> [YOUR OBJECTIVE] Set out the listing word for word. End with the line that contains "passing: 77 in 100.".

—————

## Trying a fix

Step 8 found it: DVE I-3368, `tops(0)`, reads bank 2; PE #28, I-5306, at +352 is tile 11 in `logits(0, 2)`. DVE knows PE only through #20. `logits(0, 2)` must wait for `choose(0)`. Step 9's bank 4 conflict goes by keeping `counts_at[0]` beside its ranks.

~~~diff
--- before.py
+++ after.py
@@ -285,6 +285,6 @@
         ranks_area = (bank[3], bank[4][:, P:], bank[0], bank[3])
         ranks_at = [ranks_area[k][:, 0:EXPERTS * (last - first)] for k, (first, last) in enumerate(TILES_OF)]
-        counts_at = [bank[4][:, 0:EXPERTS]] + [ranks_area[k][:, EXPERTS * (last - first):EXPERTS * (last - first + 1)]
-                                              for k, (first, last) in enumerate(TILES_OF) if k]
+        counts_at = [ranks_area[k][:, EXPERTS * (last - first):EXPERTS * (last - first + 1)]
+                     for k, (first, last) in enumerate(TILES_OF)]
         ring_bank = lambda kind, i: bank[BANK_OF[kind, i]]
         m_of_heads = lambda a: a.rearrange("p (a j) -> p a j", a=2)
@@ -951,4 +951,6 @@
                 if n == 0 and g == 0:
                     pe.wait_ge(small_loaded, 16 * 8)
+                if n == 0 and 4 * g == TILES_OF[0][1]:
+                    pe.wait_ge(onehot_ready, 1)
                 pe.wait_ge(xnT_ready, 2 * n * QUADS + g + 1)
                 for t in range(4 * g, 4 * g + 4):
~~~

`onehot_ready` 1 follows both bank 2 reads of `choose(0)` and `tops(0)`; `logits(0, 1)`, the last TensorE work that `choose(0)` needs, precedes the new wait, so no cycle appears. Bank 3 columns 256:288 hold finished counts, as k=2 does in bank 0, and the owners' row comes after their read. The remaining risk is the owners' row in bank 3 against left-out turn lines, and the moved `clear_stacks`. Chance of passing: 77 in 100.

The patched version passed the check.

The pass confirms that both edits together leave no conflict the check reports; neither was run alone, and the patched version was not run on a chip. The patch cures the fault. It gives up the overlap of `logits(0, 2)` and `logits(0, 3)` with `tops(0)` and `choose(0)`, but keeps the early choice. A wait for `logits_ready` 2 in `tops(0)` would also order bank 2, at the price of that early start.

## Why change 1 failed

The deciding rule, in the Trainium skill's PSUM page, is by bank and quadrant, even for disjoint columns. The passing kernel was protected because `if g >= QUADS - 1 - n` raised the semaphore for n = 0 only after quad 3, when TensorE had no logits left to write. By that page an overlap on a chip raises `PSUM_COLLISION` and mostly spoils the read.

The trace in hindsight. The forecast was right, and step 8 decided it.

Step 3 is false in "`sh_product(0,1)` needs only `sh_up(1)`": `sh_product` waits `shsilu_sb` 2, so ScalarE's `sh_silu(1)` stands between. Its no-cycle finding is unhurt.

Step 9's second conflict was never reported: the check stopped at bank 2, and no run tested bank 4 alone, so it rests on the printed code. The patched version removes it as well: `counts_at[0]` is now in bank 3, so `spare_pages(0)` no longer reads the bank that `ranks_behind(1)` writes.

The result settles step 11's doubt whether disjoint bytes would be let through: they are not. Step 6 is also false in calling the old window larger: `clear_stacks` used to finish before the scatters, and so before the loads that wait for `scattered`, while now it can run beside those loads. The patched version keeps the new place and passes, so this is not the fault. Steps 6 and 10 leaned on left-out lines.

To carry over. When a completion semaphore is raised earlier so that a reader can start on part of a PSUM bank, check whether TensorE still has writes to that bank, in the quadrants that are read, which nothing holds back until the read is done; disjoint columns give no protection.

—————

> [OUTPUT FOR THIS EXERCISE]
## Trying a fix

Step 8 found it: DVE I-3368, `tops(0)`, reads bank 2; PE #28, I-5306, at +352 is tile 11 in `logits(0, 2)`. DVE knows PE only through #20. `logits(0, 2)` must wait for `choose(0)`. Step 9's bank 4 conflict goes by keeping `counts_at[0]` beside its ranks.

~~~diff
--- before.py
+++ after.py
@@ -285,6 +285,6 @@
         ranks_area = (bank[3], bank[4][:, P:], bank[0], bank[3])
         ranks_at = [ranks_area[k][:, 0:EXPERTS * (last - first)] for k, (first, last) in enumerate(TILES_OF)]
-        counts_at = [bank[4][:, 0:EXPERTS]] + [ranks_area[k][:, EXPERTS * (last - first):EXPERTS * (last - first + 1)]
-                                              for k, (first, last) in enumerate(TILES_OF) if k]
+        counts_at = [ranks_area[k][:, EXPERTS * (last - first):EXPERTS * (last - first + 1)]
+                     for k, (first, last) in enumerate(TILES_OF)]
         ring_bank = lambda kind, i: bank[BANK_OF[kind, i]]
         m_of_heads = lambda a: a.rearrange("p (a j) -> p a j", a=2)
@@ -951,4 +951,6 @@
                 if n == 0 and g == 0:
                     pe.wait_ge(small_loaded, 16 * 8)
+                if n == 0 and 4 * g == TILES_OF[0][1]:
+                    pe.wait_ge(onehot_ready, 1)
                 pe.wait_ge(xnT_ready, 2 * n * QUADS + g + 1)
                 for t in range(4 * g, 4 * g + 4):
~~~

`onehot_ready` 1 follows both bank 2 reads of `choose(0)` and `tops(0)`; `logits(0, 1)`, the last TensorE work that `choose(0)` needs, precedes the new wait, so no cycle appears. Bank 3 columns 256:288 hold finished counts, as k=2 does in bank 0, and the owners' row comes after their read. The remaining risk is the owners' row in bank 3 against left-out turn lines, and the moved `clear_stacks`. Chance of passing: 77 in 100.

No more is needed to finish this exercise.